Slow Boring Book Club: Slouching Toward Utopia
A conversation between Matt and economic historian Brad Delong
We’re excited to announce our second Slow Boring Book Club Thursday, October 13 at 8:30pm Eastern.
We’ll be joined by Brad Delong, economic historian and professor of economics, to discuss his new book Slouching Toward Utopia: An Economic History of the Twentieth Century. You can purchase the book online or at your local bookstore.
This event, which will feature a conversation between Matt and Brad followed by an audience Q&A, is for paid subscribers. Between now and October 1, we’re offering 20 percent off a yearly subscription for anyone who’d like to attend — and we always offer discounts for students, teachers, and government employees.
If you have any questions about subscriptions, please reach out to kate@slowboring.com.
About the book
Before 1870, humanity lived in dire poverty, with a slow crawl of invention offset by a growing population. Then came a great shift: invention sprinted forward, doubling our technological capabilities each generation and utterly transforming the economy again and again. Our ancestors would have presumed we would have used such powers to build utopia. But it was not so. When 1870–2010 ended, the world instead saw global warming; economic depression, uncertainty, and inequality; and broad rejection of the status quo.

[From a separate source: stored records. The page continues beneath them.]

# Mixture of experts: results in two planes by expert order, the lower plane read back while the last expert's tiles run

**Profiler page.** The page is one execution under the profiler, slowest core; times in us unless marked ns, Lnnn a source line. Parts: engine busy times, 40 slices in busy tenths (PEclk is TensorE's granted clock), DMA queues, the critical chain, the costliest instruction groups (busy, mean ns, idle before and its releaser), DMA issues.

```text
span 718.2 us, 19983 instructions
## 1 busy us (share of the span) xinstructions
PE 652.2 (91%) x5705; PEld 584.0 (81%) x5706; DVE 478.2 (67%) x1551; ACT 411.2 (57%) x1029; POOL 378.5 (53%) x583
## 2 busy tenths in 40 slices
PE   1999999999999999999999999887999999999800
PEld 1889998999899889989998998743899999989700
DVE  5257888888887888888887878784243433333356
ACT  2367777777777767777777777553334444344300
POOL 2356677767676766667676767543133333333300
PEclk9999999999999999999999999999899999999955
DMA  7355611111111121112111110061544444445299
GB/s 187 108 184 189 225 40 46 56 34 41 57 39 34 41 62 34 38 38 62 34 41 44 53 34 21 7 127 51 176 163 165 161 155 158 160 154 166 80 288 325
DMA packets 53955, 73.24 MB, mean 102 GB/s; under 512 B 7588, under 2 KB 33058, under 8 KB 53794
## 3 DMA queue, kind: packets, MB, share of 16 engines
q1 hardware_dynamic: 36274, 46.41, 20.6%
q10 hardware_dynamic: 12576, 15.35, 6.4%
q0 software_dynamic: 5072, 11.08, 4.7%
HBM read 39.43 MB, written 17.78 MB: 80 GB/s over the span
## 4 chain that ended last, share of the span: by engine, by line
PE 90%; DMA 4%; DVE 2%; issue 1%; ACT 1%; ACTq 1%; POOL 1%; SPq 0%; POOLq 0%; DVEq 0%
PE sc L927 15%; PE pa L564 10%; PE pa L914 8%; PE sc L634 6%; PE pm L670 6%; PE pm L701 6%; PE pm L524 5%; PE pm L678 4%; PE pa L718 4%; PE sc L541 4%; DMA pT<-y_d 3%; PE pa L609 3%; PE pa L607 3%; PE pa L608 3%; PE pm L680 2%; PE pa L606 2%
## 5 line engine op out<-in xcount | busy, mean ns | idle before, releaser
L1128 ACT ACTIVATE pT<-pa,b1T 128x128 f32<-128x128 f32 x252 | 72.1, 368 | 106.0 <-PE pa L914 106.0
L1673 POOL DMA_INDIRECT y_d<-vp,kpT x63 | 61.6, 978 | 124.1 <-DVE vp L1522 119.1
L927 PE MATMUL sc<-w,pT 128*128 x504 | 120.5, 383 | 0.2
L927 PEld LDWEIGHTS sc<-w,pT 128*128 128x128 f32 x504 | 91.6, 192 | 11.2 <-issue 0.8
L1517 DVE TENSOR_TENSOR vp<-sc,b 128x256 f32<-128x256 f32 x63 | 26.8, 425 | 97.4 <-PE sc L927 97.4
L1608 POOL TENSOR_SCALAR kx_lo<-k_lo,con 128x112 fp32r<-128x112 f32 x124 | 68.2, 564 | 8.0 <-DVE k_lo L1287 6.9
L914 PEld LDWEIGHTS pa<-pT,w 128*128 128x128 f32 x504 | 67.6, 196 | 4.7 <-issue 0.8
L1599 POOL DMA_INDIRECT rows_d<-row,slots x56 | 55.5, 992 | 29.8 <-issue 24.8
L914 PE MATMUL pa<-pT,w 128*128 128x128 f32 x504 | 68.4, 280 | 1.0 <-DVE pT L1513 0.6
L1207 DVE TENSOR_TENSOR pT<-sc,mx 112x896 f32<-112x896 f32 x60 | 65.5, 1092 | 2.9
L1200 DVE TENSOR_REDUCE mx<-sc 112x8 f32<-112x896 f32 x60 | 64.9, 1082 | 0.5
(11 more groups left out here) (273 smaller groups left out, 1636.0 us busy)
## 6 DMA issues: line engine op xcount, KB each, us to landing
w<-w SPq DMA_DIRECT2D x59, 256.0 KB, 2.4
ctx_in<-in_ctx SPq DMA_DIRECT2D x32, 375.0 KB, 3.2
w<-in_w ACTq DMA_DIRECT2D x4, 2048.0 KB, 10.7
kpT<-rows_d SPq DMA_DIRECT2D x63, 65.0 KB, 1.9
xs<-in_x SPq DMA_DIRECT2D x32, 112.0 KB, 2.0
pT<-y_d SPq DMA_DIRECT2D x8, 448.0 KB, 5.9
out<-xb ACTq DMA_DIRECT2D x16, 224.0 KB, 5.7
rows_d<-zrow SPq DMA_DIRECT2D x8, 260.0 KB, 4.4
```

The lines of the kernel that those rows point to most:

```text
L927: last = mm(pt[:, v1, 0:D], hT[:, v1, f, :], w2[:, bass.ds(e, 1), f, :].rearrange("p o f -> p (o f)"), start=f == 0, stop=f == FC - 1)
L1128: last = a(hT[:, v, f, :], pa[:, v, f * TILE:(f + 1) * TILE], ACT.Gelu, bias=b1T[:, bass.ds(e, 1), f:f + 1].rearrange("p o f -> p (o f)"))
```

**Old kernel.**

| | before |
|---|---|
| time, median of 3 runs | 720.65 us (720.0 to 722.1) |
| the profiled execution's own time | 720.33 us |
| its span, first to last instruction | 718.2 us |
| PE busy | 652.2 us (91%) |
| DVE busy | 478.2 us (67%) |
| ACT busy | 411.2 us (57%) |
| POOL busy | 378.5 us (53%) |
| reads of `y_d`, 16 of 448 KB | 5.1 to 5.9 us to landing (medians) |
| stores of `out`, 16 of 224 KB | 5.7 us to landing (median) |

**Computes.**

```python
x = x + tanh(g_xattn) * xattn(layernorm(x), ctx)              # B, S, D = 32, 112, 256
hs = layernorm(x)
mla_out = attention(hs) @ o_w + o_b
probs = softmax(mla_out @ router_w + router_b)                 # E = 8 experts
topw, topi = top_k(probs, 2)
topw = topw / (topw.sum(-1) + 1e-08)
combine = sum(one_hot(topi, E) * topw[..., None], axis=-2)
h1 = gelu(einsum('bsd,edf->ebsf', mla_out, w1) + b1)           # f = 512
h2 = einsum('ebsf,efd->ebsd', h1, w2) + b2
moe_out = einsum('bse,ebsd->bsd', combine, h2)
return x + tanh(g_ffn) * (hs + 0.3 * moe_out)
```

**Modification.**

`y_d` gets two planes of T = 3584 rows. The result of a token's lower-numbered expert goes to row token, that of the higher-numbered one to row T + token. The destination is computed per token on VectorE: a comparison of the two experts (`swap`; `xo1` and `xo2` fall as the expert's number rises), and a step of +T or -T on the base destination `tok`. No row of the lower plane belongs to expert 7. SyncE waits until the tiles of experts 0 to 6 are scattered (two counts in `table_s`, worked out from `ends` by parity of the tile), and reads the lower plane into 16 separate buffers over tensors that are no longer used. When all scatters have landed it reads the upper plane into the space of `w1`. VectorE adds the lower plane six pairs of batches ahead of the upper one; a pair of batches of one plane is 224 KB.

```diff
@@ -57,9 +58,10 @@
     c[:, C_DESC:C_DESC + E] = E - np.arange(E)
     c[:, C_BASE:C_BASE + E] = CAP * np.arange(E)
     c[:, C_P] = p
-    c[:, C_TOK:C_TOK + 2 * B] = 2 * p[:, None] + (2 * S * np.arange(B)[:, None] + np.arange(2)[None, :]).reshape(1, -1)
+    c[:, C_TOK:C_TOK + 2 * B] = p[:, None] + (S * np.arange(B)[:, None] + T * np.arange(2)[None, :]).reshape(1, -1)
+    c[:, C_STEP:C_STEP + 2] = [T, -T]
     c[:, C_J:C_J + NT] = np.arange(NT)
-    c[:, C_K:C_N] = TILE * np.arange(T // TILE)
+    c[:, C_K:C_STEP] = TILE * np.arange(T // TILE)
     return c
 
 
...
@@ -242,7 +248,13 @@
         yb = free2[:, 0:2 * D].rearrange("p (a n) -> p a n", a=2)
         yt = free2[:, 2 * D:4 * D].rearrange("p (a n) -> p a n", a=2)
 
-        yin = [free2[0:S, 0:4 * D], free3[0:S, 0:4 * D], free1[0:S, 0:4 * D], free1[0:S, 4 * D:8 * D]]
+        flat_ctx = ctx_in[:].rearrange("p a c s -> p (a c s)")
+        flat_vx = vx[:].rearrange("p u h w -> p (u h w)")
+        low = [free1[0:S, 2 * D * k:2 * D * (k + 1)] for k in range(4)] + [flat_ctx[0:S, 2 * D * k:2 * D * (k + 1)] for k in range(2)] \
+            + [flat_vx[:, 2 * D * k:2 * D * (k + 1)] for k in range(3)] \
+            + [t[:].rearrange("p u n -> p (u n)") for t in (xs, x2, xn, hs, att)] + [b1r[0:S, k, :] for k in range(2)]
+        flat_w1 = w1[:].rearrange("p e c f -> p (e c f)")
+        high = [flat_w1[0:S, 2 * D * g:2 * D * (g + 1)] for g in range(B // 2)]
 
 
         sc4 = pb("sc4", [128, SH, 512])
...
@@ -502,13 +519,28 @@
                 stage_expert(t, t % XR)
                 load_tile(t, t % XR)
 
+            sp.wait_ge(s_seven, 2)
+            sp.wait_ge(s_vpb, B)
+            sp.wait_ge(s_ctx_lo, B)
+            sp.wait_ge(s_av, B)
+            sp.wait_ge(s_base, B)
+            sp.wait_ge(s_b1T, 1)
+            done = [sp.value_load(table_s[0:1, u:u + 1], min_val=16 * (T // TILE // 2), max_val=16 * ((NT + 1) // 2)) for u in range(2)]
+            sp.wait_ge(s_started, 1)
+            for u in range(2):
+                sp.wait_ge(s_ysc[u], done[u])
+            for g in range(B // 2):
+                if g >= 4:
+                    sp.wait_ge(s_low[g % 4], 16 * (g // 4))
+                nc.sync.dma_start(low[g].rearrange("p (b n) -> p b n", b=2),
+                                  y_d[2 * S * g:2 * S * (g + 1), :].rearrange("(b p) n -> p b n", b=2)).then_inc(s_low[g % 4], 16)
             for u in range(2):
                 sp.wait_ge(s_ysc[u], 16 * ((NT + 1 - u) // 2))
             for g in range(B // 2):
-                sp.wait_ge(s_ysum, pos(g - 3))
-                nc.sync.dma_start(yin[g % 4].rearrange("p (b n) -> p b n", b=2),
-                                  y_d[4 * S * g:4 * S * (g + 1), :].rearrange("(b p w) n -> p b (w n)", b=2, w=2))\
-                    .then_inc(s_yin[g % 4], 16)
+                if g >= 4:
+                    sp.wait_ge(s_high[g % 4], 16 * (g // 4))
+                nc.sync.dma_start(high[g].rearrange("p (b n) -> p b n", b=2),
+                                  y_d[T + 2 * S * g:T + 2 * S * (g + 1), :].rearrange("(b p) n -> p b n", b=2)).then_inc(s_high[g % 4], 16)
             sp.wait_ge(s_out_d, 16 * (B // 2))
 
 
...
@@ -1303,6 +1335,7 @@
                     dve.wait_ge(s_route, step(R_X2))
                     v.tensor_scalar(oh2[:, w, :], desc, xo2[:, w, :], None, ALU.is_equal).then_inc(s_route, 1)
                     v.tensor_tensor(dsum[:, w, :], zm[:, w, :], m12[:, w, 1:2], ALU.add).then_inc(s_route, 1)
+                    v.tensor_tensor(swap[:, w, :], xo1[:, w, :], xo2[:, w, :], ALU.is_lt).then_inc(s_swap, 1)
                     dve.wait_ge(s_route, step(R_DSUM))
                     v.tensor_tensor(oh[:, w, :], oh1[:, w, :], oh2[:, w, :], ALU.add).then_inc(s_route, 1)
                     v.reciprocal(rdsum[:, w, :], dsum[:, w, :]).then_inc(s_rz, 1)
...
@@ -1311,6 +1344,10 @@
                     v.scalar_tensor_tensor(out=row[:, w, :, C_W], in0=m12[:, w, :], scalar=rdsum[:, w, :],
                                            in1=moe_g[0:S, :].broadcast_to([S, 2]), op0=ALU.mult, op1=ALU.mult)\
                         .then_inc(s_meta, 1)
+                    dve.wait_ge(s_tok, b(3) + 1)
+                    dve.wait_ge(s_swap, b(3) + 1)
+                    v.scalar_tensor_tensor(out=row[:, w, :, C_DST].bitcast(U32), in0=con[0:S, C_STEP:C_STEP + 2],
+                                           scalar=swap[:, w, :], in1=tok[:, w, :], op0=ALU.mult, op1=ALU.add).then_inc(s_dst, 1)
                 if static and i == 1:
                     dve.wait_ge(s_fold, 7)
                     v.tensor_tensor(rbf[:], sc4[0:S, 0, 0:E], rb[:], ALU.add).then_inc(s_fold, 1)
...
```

Economist Brad DeLong's Slouching Towards Utopia tells the story of how this unprecedented explosion of material wealth occurred, how it transformed the globe, and why it failed to deliver us to utopia. Of remarkable breadth and ambition, it reveals the last century to have been less a march of progress than a slouch in the right direction.
About the author
J. Bradford DeLong, an economic historian, is a professor of economics at the University of California, Berkeley. He was a deputy assistant secretary of the U.S. Treasury during the Clinton administration. He writes a widely read economics blog, now at braddelong.substack.com. He lives in Berkeley, California.